Data entries
---+---

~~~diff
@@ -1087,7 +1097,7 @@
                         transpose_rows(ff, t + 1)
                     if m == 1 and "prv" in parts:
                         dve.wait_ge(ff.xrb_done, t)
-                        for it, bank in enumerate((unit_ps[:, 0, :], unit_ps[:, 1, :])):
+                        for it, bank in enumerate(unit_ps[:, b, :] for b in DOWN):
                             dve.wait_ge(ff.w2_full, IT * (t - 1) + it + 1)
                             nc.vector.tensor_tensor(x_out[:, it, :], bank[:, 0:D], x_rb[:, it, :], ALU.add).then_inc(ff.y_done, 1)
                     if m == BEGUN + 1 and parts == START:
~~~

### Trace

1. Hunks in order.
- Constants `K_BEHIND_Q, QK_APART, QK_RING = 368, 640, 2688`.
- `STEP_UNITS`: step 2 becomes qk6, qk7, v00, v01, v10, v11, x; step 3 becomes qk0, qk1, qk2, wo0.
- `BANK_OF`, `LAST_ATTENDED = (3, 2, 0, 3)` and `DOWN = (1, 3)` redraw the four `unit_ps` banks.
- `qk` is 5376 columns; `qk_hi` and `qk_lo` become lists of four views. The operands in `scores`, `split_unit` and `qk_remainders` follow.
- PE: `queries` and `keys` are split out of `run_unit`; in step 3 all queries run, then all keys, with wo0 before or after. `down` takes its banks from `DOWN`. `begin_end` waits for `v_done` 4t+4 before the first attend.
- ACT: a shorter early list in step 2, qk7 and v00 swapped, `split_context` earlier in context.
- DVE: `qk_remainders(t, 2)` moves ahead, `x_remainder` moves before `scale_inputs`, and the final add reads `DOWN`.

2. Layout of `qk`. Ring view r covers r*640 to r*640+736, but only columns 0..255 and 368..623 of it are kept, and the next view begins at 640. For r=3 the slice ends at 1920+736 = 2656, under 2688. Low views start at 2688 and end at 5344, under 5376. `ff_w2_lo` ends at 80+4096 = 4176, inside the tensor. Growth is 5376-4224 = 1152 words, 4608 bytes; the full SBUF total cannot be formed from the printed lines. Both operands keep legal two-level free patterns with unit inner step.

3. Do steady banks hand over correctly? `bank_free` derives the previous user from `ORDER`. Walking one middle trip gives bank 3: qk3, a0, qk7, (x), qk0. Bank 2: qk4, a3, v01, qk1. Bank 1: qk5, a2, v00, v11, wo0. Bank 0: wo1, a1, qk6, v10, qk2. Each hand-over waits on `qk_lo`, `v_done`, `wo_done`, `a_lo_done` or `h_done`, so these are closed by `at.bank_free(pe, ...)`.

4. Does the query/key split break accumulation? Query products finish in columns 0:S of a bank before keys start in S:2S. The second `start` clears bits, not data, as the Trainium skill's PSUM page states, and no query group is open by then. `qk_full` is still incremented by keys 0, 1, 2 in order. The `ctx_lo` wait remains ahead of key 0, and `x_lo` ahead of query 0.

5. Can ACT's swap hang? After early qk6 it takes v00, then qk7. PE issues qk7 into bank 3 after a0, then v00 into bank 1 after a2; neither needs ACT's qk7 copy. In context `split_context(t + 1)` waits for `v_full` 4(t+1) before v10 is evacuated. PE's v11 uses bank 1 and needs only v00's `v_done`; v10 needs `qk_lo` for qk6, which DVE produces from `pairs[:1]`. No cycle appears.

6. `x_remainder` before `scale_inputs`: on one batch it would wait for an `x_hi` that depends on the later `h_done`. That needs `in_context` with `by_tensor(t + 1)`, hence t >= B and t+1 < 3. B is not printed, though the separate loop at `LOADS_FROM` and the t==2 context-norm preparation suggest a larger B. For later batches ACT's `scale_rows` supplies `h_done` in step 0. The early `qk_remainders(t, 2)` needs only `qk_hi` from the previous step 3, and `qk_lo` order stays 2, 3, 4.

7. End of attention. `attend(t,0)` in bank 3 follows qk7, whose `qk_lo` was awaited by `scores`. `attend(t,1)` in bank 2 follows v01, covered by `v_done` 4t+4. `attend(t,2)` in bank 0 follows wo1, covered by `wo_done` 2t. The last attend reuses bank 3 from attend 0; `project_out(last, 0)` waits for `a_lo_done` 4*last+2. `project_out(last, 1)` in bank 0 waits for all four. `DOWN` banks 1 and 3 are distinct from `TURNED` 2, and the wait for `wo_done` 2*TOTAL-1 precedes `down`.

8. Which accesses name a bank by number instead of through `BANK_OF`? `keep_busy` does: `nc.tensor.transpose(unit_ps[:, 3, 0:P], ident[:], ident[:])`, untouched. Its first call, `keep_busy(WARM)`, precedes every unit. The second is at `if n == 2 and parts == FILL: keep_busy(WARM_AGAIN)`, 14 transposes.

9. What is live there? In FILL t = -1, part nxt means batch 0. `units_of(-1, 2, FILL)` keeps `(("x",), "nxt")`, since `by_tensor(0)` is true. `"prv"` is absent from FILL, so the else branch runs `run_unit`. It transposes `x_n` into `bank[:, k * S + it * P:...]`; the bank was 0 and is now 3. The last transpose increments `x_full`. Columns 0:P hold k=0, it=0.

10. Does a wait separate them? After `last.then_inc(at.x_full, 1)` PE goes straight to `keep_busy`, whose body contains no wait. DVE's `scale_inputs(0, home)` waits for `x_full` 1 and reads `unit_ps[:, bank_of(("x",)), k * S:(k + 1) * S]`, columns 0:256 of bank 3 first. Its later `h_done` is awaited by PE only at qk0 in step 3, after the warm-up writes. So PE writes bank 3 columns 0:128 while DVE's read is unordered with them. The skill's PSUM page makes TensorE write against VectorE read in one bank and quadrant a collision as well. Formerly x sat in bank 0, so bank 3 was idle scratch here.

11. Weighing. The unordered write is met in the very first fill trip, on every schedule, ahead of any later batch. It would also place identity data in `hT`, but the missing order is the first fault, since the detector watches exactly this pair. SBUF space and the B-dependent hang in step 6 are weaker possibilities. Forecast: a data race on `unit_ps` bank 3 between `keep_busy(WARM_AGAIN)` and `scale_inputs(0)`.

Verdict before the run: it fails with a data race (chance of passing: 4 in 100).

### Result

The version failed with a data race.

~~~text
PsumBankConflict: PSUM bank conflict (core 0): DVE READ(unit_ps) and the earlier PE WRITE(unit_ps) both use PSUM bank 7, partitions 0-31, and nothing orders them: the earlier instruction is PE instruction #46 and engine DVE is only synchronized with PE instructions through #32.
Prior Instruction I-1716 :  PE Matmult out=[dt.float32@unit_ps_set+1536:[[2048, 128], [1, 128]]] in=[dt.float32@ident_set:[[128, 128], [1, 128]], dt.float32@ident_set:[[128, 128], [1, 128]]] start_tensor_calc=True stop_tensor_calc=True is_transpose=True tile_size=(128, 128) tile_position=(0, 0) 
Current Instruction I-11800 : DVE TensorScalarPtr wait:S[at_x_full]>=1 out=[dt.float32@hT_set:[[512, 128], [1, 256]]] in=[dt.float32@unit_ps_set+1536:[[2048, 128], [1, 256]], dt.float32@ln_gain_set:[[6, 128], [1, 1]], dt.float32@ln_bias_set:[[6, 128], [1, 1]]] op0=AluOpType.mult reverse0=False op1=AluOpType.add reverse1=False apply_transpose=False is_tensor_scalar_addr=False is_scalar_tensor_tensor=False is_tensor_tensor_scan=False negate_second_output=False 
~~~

---+---

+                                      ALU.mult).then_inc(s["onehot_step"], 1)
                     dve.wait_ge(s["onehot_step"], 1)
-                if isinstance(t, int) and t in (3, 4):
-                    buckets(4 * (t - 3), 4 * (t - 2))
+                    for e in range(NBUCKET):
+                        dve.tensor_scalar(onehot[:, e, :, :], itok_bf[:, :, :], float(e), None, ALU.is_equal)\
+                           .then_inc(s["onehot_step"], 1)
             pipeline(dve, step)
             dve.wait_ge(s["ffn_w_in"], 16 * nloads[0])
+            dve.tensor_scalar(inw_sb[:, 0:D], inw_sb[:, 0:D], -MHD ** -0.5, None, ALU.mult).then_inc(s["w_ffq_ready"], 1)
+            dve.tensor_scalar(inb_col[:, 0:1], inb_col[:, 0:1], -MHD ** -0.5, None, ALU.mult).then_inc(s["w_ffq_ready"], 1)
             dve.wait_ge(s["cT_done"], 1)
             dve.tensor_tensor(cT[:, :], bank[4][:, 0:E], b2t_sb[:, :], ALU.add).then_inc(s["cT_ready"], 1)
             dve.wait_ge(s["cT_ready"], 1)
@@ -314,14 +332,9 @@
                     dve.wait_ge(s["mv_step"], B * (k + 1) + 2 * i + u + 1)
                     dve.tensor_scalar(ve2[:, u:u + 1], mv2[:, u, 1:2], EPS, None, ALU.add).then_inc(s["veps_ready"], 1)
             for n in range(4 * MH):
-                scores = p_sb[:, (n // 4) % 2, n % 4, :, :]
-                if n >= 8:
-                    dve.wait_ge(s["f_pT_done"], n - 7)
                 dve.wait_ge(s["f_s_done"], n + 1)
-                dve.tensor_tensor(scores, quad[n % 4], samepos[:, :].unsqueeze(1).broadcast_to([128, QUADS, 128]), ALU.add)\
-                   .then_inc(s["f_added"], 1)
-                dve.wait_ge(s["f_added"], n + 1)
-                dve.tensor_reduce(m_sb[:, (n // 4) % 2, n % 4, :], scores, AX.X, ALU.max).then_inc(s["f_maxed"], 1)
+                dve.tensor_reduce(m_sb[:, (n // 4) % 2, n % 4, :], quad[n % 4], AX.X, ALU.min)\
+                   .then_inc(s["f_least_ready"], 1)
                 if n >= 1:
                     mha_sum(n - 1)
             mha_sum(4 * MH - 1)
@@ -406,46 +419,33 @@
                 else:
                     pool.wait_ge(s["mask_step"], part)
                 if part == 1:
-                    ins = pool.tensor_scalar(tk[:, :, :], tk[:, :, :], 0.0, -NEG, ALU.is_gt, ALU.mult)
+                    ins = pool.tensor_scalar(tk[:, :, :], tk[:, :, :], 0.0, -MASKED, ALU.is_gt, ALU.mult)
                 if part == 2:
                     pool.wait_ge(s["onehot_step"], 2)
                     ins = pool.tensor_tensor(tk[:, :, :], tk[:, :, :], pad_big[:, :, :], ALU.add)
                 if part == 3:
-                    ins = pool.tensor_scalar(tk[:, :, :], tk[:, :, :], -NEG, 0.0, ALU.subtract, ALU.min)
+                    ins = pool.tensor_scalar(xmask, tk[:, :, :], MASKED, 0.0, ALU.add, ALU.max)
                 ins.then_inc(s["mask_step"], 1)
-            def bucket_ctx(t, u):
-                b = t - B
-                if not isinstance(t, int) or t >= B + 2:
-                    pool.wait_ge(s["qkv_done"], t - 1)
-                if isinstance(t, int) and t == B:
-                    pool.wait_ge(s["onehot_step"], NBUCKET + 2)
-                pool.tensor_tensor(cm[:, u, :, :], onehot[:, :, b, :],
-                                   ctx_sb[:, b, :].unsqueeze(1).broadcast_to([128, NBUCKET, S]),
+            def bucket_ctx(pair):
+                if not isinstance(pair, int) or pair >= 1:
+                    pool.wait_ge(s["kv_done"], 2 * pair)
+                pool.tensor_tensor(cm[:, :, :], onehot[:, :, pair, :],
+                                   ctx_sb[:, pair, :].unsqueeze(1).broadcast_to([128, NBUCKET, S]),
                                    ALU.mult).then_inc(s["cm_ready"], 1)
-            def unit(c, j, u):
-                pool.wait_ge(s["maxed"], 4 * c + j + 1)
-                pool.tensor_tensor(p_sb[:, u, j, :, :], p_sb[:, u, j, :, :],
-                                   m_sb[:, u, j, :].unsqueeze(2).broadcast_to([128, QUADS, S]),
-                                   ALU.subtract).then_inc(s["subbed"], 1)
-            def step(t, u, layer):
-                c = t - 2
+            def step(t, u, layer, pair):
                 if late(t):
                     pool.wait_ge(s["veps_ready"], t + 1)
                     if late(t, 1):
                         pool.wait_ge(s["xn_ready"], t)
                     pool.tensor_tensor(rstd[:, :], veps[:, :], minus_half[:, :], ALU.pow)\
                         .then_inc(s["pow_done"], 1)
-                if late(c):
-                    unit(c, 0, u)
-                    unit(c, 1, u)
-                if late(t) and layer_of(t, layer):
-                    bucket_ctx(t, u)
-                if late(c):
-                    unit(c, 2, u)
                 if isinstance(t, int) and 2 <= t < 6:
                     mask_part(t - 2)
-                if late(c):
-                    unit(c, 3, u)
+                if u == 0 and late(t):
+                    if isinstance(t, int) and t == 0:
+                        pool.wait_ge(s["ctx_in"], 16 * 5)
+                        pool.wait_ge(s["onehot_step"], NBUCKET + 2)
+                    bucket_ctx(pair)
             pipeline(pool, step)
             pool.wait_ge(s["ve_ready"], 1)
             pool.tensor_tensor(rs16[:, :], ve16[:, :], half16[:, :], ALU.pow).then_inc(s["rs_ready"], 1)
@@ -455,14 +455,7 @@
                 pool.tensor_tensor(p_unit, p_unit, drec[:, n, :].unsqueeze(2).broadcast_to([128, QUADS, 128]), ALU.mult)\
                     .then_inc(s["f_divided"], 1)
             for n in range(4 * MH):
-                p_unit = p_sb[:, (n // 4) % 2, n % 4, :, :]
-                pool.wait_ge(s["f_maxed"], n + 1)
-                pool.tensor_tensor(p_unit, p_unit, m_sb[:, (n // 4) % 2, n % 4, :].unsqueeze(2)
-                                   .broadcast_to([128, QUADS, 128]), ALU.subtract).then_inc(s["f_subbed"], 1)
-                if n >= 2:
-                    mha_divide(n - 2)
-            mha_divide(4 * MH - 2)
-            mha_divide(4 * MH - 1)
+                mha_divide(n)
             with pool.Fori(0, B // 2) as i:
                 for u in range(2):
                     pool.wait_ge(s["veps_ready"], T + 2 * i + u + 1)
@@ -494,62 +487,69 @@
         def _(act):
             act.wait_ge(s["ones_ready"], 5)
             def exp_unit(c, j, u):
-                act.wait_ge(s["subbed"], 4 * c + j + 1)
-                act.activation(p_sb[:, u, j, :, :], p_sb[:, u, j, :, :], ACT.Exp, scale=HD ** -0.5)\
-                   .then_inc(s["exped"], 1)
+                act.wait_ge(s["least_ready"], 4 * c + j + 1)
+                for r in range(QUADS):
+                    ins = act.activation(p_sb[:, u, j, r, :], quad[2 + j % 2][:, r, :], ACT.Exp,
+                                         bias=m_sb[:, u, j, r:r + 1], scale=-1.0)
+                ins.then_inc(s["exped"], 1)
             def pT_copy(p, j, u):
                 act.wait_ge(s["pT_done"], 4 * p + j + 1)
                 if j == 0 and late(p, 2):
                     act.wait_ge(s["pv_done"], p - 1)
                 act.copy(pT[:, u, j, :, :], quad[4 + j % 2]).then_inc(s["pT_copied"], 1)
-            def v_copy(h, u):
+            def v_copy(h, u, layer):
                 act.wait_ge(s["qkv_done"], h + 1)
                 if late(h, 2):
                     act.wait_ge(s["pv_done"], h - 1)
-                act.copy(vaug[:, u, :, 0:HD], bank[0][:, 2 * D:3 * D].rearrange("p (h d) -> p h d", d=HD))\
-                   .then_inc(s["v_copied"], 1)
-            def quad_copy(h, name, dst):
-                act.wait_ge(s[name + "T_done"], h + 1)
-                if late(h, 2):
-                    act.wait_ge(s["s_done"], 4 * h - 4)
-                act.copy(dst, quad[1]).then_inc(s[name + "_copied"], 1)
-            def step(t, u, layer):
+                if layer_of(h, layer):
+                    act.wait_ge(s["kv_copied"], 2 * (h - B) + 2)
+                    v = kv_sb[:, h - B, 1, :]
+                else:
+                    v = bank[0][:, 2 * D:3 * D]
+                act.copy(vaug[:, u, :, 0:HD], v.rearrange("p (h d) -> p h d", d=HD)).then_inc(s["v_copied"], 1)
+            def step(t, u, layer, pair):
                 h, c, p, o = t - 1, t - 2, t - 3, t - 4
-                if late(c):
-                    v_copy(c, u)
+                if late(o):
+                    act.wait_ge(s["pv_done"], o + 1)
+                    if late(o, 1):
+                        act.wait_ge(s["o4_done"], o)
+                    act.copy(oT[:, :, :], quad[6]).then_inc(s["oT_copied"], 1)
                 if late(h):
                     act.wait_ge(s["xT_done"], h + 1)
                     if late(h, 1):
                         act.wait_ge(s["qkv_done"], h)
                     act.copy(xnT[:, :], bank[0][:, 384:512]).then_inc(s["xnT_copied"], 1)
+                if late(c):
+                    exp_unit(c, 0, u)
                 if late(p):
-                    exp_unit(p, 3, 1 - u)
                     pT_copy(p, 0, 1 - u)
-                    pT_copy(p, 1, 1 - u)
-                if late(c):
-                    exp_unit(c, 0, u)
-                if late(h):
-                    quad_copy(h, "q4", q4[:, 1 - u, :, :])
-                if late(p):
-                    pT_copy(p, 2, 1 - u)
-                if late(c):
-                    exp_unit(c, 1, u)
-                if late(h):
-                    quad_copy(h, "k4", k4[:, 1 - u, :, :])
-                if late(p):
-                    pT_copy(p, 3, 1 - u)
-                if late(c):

---+---

- Assignment
Report the number of lines in the entries that hold the word "would". Nothing else is wanted.

- Written response
2